Direct Integration vs. OpenRouter
| Direct Provider | OpenRouter |
|---|
| Latency | Lowest — direct API call | Higher — extra proxy hop |
| Cost | Provider pricing only | Provider pricing + OpenRouter margin |
| Features | Full provider-specific features | Normalized subset |
| Billing | Separate per provider | Single unified bill |
| Model access | Only configured providers | Hundreds of models, one key |
| Caching | Provider-native (Anthropic ephemeral, DeepSeek, etc.) | Varies by underlying provider |
When to Use OpenRouter
Good fit:
- Trying models from providers you haven’t configured yet
- Quick A/B testing across different model families
- Unified billing when you only want one API bill
- Accessing niche or newer models not yet natively supported
Use direct integration instead when:
- The provider is already natively supported (DeepSeek, Anthropic, OpenAI, etc.)
- You need the lowest possible latency
- You want provider-specific features (caching, prompt prefixes, etc.)
- You’re running high-volume production workloads where the proxy hop adds up
If you’re already using DeepSeek, Anthropic, or any other natively supported provider, keep that direct connection. Add OpenRouter only for models you can’t access directly — then select an OpenRouter model as your Brain when you want to use it. There’s no cascade; the model you select is the one that runs.
Reasoning modes
The brain icon next to the message box controls how this model reasons. Click it to cycle through the modes the selected model supports. Two separate ideas combine here:
Thinking — whether the model reasons
- Off — the model answers immediately. Fastest and cheapest; ideal for simple, direct tasks.
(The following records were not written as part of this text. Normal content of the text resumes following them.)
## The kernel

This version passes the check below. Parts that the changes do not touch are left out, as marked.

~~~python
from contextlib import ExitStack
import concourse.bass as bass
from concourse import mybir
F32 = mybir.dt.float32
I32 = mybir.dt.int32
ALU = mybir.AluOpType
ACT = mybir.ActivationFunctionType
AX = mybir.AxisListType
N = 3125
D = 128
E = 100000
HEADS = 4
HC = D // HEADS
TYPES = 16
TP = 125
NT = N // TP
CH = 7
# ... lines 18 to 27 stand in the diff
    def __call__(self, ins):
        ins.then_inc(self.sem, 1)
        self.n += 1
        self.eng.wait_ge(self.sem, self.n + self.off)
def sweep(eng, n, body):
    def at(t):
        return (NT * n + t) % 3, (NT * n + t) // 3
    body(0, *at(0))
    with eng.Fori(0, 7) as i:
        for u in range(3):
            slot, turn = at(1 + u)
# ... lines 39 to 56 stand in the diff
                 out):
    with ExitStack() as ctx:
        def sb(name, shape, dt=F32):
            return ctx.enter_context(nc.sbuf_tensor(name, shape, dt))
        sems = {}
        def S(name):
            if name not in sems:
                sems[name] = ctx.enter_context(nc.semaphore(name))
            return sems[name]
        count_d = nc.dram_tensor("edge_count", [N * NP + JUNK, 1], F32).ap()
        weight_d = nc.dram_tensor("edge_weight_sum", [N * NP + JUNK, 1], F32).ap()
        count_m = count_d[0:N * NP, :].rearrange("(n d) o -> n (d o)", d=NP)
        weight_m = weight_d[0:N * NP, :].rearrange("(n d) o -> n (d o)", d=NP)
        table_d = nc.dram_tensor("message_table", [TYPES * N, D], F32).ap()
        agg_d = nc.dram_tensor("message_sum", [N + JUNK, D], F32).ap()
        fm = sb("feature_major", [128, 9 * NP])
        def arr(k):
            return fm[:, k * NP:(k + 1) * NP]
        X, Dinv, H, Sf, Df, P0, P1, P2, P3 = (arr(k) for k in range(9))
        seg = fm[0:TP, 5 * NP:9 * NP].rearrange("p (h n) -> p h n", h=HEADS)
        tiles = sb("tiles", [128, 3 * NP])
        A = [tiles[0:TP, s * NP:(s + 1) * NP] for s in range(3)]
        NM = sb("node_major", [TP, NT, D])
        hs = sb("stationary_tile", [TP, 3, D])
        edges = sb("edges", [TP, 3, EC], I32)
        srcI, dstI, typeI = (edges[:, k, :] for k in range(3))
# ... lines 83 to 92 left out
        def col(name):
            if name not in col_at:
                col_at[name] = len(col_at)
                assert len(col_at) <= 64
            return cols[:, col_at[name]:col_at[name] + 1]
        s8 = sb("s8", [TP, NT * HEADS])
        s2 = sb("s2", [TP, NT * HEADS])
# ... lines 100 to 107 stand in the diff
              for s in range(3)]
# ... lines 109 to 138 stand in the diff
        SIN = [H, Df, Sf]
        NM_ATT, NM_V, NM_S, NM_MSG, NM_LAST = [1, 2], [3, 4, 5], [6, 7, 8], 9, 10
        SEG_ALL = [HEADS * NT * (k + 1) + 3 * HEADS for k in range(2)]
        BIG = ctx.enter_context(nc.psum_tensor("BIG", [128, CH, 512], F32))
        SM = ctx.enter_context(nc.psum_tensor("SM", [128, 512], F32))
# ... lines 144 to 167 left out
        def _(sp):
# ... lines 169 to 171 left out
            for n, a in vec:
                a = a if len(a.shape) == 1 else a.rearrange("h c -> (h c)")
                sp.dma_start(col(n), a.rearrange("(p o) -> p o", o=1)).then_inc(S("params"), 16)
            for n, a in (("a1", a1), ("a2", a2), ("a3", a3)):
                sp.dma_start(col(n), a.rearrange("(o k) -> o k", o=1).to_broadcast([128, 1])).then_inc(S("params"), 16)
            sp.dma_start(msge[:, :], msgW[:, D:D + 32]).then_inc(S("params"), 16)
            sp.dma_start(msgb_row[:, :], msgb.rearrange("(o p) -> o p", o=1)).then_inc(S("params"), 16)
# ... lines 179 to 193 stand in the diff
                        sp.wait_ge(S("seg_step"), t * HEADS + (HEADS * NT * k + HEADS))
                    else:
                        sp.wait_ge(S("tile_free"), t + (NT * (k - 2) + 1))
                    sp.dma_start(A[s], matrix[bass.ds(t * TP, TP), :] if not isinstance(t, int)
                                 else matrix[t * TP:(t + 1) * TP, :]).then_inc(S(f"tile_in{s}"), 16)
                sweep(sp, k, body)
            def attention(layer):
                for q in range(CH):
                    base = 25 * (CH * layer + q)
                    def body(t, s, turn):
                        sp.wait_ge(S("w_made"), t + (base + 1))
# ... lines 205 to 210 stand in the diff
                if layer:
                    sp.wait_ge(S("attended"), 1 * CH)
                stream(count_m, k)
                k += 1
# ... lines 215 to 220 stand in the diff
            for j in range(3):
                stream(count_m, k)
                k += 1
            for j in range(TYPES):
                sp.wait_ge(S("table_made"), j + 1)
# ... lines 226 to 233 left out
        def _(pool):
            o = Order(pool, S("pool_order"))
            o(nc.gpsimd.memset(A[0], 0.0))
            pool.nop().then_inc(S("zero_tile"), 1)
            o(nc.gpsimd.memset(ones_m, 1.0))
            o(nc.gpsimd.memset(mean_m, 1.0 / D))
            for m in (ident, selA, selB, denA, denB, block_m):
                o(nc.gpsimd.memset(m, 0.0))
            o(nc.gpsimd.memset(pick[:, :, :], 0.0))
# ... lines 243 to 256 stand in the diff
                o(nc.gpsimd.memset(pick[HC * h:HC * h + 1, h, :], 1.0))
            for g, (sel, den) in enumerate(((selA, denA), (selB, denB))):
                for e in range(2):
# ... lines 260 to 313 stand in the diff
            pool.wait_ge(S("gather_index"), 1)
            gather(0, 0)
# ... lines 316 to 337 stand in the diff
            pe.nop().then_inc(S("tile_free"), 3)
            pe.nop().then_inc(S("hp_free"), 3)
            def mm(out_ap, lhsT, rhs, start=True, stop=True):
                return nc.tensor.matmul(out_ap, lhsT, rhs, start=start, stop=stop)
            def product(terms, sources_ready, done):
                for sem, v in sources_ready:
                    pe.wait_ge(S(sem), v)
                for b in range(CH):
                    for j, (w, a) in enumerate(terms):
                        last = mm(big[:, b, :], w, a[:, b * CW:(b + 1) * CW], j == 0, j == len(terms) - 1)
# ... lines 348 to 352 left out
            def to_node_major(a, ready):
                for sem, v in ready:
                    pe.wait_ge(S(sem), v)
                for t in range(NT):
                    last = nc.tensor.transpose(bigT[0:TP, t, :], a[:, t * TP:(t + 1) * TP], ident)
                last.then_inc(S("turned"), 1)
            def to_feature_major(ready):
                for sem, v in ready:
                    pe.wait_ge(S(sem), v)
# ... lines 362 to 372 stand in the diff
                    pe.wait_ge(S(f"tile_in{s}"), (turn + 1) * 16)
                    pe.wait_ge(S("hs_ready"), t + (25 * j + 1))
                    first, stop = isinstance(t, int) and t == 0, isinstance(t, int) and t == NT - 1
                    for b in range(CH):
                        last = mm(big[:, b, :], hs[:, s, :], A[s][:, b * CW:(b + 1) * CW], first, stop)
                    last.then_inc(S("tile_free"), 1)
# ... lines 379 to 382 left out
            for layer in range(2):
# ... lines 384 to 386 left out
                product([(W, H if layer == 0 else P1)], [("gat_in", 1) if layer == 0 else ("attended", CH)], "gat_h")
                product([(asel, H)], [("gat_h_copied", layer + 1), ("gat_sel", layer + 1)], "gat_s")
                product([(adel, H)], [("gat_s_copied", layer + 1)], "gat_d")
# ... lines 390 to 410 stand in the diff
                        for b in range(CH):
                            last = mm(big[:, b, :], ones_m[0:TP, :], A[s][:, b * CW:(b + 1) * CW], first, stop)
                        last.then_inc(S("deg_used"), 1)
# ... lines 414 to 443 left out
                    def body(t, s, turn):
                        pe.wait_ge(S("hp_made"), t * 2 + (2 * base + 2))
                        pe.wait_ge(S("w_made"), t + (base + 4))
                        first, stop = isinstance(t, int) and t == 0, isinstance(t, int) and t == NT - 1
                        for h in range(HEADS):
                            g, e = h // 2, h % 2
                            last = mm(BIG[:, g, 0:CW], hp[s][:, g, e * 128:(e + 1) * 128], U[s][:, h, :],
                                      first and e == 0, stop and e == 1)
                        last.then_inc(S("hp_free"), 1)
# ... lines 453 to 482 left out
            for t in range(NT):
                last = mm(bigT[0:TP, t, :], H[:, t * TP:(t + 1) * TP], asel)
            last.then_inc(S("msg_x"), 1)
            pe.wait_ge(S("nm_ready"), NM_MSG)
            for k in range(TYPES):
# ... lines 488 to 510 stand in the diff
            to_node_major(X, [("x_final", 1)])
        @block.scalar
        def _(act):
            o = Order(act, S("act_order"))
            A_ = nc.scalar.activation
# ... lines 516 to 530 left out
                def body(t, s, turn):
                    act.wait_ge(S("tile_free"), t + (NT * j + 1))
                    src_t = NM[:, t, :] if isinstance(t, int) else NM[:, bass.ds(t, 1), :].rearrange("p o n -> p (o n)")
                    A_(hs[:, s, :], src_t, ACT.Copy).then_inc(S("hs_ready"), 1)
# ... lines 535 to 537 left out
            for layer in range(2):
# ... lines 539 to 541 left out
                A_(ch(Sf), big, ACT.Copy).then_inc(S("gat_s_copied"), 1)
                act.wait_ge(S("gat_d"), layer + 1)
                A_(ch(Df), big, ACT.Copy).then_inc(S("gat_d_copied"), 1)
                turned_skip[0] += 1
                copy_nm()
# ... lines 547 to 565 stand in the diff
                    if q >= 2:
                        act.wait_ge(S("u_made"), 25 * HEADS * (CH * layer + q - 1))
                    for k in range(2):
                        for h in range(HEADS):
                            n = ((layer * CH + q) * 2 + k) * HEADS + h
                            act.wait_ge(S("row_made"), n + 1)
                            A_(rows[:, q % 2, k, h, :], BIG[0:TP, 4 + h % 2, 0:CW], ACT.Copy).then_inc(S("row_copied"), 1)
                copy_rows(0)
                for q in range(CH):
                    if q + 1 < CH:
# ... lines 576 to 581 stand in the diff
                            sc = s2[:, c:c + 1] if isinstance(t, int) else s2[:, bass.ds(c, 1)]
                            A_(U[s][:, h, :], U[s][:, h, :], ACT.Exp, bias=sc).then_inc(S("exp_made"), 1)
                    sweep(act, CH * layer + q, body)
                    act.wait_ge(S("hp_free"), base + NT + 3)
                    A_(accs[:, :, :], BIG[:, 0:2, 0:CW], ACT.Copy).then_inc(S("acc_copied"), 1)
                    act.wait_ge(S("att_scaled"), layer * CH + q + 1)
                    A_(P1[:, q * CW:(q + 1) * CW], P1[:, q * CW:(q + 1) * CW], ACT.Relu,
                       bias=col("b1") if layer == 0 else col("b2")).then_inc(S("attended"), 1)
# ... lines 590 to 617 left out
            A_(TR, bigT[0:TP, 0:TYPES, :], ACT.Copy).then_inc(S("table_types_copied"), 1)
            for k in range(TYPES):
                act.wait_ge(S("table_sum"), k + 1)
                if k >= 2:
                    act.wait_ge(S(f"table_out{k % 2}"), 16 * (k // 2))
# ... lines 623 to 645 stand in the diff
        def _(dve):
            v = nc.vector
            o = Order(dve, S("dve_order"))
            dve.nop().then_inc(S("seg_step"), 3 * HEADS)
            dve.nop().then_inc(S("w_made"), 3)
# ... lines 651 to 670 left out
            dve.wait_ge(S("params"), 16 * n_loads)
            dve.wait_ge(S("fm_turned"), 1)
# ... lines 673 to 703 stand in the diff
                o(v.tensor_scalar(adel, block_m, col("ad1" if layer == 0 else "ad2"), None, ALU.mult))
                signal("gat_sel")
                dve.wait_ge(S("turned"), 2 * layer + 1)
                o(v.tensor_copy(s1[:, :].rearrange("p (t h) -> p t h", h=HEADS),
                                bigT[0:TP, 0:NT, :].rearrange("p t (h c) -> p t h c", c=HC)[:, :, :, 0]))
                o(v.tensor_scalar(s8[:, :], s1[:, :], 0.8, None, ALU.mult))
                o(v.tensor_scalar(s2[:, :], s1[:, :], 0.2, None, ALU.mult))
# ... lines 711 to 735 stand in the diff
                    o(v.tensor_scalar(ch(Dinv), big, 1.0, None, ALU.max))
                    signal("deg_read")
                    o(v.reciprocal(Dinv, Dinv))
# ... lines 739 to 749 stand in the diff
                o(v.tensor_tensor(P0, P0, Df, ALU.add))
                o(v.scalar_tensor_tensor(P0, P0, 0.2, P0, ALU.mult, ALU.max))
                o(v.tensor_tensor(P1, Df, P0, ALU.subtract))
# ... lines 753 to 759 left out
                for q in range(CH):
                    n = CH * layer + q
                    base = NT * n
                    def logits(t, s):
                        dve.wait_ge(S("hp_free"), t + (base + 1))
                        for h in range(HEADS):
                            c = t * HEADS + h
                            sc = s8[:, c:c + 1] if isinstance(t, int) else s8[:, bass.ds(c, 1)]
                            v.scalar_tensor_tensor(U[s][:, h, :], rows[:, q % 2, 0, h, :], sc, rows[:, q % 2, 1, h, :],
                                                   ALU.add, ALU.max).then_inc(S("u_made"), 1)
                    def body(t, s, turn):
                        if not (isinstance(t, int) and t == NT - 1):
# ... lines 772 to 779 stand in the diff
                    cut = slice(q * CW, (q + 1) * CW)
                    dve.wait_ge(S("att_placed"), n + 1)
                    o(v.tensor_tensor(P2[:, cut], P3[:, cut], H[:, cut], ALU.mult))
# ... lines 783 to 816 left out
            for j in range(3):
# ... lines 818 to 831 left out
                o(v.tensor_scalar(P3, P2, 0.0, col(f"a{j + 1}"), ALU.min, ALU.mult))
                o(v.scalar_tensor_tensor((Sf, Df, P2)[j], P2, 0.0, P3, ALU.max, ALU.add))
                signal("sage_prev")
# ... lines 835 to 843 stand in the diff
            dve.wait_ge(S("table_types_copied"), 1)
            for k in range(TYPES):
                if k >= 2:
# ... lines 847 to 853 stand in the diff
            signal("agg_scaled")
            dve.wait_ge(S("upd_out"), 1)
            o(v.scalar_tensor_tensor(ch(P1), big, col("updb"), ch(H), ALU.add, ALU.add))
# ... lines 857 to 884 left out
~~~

- On — the model first works through the problem in a dedicated reasoning pass before replying. Slower and uses more tokens, but markedly more accurate on multi-step, logical, or ambiguous tasks.
Effort — how hard it thinks
Only effort-capable models expose this; it applies once thinking is on.
- High — standard reasoning depth. The right default for most agentic work.
- Max — the model reasons longer and deeper for the hardest problems. More tokens and latency in exchange for higher quality on complex work.
| State | Colour | Meaning |
|---|
| Off | gray | Thinking off — direct answer |
| On | blue | Thinking on — no effort control |
| High | purple | Thinking on, standard effort |
| Max | orange | Thinking on, maximum effort |
Each model shows only the states it genuinely supports. If a model always reasons (can’t be turned off) or has no effort control, the button reflects that and locks where there’s nothing to change. Wolffish remembers your choice per model.
On OpenRouter: Reasoning depends on the routed model. Reasoning-capable models show Off / High; non-reasoning models have no control. OpenRouter caps effort at High, and some endpoints (e.g. GPT-5, DeepSeek-R) reason mandatorily — there ‘Off’ falls back to minimal reasoning.
Using OpenRouter as Your Model
There’s no provider cascade and no priority order. To use an OpenRouter model, select it as your Brain in Settings → Modes (or as your Worker model in orchestrator mode). The model you select is the one that runs — OpenRouter is not an automatic fallback behind your other providers.